Background: Dermatophyte infections involving the skin, hair, or nails affect an estimated 25% of the world's population, and accounted for 51 million outpatient visits over a ten-year period (1995-2004) in the United States alone. Dermatomycosis is routinely managed by dermatologists, though given the diversity of clinical presentations, is sometimes misdiagnosed, which can result in inappropriate therapy, worsening of symptoms, and even result in additional skin and soft tissue infections.

Methods: An interactive survey of board-certified dermatologists was conducted at the 2016 Orlando Dermatology Aesthetic & Clinical Conference, during a seminar on superficial mycotic infections. The structure of the survey entailed reviewing a presentation of a clinical image followed by responding to a simple yes or no question: is this a fungal infection? Data was gathered anonymously via an audience response system and data tabulated using Microsoft excel.

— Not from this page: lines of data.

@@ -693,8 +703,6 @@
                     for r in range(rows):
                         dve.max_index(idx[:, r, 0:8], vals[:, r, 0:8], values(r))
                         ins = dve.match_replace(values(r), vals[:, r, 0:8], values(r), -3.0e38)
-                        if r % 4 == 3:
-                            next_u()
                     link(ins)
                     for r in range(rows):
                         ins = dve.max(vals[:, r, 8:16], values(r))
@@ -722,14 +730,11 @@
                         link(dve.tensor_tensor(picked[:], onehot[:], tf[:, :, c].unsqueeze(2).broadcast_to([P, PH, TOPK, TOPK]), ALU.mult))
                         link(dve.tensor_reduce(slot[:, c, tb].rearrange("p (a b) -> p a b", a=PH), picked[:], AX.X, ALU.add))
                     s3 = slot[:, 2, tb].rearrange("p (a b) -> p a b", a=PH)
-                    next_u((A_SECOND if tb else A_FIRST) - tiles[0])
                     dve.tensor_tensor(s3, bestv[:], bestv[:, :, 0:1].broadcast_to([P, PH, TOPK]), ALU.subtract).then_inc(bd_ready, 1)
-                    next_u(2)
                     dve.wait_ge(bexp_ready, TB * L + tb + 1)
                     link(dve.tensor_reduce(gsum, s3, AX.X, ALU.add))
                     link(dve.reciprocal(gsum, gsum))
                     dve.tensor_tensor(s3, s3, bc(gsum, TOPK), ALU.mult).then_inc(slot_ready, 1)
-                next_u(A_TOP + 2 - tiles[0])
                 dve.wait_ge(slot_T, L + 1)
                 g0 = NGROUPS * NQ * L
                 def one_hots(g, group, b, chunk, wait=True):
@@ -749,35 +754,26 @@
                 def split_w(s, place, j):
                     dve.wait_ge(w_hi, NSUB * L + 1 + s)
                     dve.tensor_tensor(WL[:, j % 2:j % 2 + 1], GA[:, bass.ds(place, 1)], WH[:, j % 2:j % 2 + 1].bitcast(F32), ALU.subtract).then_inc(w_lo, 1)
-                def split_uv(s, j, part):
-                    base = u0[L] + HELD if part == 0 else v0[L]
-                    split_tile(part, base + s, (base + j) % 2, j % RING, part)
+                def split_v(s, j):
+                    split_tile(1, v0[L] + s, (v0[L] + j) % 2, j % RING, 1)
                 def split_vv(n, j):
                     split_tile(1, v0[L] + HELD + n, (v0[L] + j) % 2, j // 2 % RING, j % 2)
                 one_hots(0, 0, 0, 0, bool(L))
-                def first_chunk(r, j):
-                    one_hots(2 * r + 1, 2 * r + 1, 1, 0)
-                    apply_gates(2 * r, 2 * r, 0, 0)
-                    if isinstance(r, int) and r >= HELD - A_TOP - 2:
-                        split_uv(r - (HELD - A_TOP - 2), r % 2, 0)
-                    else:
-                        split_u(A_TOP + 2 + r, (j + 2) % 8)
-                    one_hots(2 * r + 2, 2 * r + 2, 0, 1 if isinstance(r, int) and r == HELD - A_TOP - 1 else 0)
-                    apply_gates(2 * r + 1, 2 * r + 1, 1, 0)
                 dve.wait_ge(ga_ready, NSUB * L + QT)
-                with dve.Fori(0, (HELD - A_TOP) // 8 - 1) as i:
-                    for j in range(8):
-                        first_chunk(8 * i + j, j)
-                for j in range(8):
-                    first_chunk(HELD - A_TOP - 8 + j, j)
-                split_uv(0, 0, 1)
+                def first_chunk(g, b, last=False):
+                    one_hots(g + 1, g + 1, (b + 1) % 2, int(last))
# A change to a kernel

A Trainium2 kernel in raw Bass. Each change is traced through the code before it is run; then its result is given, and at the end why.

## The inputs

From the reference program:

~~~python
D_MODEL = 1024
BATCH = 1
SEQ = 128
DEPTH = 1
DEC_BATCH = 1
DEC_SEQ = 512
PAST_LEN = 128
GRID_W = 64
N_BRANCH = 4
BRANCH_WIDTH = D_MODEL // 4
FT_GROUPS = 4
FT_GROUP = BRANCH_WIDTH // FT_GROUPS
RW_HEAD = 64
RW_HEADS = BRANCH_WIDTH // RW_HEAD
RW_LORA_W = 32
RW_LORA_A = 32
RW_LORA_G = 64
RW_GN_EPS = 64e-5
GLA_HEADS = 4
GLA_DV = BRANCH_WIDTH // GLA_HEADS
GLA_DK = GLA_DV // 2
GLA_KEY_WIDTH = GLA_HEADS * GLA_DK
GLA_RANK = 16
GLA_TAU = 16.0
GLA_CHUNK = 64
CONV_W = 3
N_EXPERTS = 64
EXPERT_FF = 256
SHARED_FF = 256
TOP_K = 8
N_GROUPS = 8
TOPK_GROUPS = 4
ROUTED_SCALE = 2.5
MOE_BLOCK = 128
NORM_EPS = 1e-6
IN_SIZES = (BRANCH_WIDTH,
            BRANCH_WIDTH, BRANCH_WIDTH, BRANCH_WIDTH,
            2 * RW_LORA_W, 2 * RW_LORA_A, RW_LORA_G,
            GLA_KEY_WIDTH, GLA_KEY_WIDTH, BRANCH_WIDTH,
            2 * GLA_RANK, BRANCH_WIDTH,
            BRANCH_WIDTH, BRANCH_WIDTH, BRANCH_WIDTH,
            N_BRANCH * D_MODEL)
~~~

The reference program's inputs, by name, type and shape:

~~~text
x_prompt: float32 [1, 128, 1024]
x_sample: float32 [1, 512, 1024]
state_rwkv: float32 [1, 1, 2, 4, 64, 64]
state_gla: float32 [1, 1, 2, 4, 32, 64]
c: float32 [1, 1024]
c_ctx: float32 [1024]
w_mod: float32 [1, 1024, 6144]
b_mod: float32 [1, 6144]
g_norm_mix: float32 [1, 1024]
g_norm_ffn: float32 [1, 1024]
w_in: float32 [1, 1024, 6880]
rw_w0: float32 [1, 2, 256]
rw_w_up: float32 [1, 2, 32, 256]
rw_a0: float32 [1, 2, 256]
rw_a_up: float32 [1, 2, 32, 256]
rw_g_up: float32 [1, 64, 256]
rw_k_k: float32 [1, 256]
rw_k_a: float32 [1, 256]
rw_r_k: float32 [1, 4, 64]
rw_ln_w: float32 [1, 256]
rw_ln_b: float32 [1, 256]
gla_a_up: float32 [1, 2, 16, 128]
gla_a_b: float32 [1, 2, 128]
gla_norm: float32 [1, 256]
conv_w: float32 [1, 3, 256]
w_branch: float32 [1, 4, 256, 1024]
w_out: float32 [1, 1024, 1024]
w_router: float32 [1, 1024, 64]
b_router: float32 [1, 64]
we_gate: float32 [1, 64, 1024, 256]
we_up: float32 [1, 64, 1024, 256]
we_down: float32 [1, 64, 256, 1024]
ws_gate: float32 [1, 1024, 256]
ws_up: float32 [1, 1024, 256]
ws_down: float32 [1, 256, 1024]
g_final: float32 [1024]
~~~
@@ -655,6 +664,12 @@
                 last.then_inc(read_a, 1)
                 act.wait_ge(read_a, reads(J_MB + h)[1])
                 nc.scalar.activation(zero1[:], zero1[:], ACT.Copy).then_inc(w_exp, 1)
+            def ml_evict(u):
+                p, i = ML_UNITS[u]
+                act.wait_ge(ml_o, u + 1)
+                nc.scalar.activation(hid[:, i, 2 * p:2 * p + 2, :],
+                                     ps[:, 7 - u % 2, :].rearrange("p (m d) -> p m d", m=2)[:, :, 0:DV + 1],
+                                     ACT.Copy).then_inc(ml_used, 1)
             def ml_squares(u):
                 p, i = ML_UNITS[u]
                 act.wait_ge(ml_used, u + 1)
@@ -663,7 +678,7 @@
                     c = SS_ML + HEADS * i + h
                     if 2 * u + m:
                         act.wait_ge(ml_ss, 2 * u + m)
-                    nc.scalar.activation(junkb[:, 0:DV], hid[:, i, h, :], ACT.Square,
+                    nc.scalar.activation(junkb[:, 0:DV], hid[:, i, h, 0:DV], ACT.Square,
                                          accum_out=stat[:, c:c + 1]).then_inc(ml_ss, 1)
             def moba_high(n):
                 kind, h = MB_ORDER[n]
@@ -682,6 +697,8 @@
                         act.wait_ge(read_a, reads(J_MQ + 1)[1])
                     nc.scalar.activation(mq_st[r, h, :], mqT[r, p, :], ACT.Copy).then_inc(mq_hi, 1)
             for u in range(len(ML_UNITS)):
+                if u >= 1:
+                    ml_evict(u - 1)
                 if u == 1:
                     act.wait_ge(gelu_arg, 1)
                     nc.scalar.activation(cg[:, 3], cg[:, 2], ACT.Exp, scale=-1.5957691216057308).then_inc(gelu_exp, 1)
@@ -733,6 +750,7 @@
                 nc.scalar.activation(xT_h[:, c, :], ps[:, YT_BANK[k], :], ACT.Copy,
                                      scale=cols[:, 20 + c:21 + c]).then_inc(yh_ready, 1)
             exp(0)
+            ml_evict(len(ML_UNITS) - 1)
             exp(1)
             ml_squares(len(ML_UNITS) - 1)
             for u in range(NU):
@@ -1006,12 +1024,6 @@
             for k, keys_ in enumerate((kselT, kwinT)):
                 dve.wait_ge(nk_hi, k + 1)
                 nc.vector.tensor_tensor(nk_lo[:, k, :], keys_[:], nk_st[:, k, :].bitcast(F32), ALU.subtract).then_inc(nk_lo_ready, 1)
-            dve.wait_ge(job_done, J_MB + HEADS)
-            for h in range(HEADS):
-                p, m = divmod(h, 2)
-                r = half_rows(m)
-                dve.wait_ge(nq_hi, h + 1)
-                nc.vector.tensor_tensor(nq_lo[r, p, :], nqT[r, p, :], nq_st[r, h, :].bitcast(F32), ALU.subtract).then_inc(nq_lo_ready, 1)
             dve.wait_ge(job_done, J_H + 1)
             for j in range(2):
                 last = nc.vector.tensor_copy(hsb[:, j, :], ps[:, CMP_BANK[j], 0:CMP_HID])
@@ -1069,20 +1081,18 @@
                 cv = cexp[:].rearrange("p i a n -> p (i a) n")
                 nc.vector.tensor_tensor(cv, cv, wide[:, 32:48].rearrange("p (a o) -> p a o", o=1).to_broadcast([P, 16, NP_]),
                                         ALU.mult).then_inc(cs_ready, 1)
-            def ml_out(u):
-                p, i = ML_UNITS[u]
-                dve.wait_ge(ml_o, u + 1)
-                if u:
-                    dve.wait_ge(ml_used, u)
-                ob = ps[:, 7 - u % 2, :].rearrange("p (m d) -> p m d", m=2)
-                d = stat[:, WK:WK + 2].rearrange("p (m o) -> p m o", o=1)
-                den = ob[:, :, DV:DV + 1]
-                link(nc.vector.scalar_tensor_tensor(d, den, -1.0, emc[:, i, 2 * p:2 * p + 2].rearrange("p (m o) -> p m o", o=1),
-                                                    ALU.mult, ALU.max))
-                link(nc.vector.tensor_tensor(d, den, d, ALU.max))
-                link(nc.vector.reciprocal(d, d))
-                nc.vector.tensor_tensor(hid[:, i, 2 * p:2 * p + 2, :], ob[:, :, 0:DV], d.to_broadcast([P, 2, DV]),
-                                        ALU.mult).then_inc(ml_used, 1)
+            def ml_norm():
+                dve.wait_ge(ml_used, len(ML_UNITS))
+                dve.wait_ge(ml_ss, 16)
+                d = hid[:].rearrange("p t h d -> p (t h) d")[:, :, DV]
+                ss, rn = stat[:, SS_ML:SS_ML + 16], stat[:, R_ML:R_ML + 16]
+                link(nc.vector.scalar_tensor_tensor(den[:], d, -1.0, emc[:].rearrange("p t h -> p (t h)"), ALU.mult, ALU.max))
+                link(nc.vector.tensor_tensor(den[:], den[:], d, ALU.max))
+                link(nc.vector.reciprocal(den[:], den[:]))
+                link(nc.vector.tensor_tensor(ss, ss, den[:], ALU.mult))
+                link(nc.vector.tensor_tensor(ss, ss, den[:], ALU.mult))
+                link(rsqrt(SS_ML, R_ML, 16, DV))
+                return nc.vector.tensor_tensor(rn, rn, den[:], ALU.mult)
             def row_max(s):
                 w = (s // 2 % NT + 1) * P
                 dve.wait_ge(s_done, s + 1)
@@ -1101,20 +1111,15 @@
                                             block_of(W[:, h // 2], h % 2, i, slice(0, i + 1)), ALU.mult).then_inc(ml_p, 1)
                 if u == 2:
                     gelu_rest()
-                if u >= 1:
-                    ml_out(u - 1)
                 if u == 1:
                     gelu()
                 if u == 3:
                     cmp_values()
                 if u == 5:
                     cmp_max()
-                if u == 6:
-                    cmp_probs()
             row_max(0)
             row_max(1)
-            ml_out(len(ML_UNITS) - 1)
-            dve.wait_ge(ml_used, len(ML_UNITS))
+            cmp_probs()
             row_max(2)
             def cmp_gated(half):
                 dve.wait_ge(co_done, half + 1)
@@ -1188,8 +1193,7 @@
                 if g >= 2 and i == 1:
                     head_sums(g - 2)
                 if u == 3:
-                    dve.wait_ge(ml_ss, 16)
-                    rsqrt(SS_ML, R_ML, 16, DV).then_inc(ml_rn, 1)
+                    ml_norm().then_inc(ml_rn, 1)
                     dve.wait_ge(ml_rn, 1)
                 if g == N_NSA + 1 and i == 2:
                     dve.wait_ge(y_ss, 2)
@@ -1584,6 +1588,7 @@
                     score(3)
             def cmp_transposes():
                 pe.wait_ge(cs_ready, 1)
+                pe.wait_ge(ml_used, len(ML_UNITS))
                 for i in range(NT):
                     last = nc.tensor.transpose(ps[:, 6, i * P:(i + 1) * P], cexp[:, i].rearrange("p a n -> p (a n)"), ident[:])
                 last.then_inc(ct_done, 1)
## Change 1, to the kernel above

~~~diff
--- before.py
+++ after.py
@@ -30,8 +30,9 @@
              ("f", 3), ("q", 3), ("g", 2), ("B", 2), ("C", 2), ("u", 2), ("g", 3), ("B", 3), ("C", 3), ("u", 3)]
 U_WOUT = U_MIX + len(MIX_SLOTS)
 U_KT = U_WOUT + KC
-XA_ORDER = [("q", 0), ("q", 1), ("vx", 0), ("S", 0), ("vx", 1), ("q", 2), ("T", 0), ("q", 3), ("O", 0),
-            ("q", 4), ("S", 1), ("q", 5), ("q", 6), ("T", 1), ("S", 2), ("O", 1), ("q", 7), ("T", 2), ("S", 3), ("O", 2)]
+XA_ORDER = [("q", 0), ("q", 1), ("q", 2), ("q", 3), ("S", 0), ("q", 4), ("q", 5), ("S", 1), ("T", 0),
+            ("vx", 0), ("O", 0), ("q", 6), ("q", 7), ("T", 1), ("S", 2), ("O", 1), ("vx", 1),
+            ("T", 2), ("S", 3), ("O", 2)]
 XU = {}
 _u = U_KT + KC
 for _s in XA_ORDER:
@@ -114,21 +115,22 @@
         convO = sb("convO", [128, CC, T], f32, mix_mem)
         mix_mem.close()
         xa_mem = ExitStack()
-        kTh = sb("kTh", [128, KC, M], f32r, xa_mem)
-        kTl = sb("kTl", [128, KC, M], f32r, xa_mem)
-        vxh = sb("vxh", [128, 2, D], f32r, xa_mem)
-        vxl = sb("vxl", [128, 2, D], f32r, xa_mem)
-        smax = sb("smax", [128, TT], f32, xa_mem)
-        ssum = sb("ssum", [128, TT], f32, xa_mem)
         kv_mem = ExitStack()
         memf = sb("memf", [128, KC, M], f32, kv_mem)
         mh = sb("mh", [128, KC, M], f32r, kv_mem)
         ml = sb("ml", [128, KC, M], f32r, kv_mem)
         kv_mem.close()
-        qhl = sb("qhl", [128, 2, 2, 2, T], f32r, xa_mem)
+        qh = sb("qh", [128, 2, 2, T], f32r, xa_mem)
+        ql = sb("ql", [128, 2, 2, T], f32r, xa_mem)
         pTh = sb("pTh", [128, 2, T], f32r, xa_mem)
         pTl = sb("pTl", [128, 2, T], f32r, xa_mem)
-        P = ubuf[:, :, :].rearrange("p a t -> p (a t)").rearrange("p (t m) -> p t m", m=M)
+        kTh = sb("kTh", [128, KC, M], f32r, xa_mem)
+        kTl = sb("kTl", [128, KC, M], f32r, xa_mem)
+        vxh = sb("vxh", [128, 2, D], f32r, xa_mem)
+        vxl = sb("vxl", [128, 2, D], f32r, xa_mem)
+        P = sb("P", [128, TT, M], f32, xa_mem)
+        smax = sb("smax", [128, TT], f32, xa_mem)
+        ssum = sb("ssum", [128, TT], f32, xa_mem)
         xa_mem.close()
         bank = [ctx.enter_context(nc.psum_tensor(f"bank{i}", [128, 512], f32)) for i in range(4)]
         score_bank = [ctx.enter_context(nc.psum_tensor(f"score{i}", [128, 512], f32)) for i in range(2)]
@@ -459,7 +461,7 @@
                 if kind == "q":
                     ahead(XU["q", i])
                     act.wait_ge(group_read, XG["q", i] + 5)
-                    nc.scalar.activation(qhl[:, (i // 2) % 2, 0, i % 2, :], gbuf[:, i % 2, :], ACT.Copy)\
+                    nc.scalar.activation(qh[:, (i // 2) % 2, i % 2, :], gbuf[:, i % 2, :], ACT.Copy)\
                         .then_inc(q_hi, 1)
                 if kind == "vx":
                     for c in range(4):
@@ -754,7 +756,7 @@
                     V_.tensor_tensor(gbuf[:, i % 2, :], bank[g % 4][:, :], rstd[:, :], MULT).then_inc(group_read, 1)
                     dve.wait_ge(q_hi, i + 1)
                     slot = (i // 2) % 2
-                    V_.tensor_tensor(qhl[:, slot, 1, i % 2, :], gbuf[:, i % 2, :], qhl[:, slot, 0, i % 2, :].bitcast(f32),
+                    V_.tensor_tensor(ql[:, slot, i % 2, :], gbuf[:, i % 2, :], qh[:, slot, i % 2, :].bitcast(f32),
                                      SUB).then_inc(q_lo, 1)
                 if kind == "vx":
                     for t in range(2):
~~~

Results: In all, 13 cases were presented. Although the majority of the cases (8/13) were appropriately categorized by 50+% of the audience, this percentage decreased as accuracy of categorization increased. For example, in only 4 of the 13 cases did audience members accurately categorize the cases > 75% accuracy. Moreover, there was only one case for which 90+% of the audience appropriately categorized the case.

Conclusion: The study limitations included a lack of a measureable response rate and a small sample size, which prevent significant conclusions from being made. However, the results do emphasize the protean clinical nature of cutaneous dermatomycoses and the ease with which one may miss the correct diagnosis. Secondary syphilis, annular psoriasis, and pityriasis rosea are among just a few inflammatory skin diseases that can mimic dermatophyte infections as illustrated herein. As such, these data underscore the importance of continued medical education on dermatophyte infections as well as proper education and training on bedside diagnostic techniques such as potassium hydroxide during residency and beyond.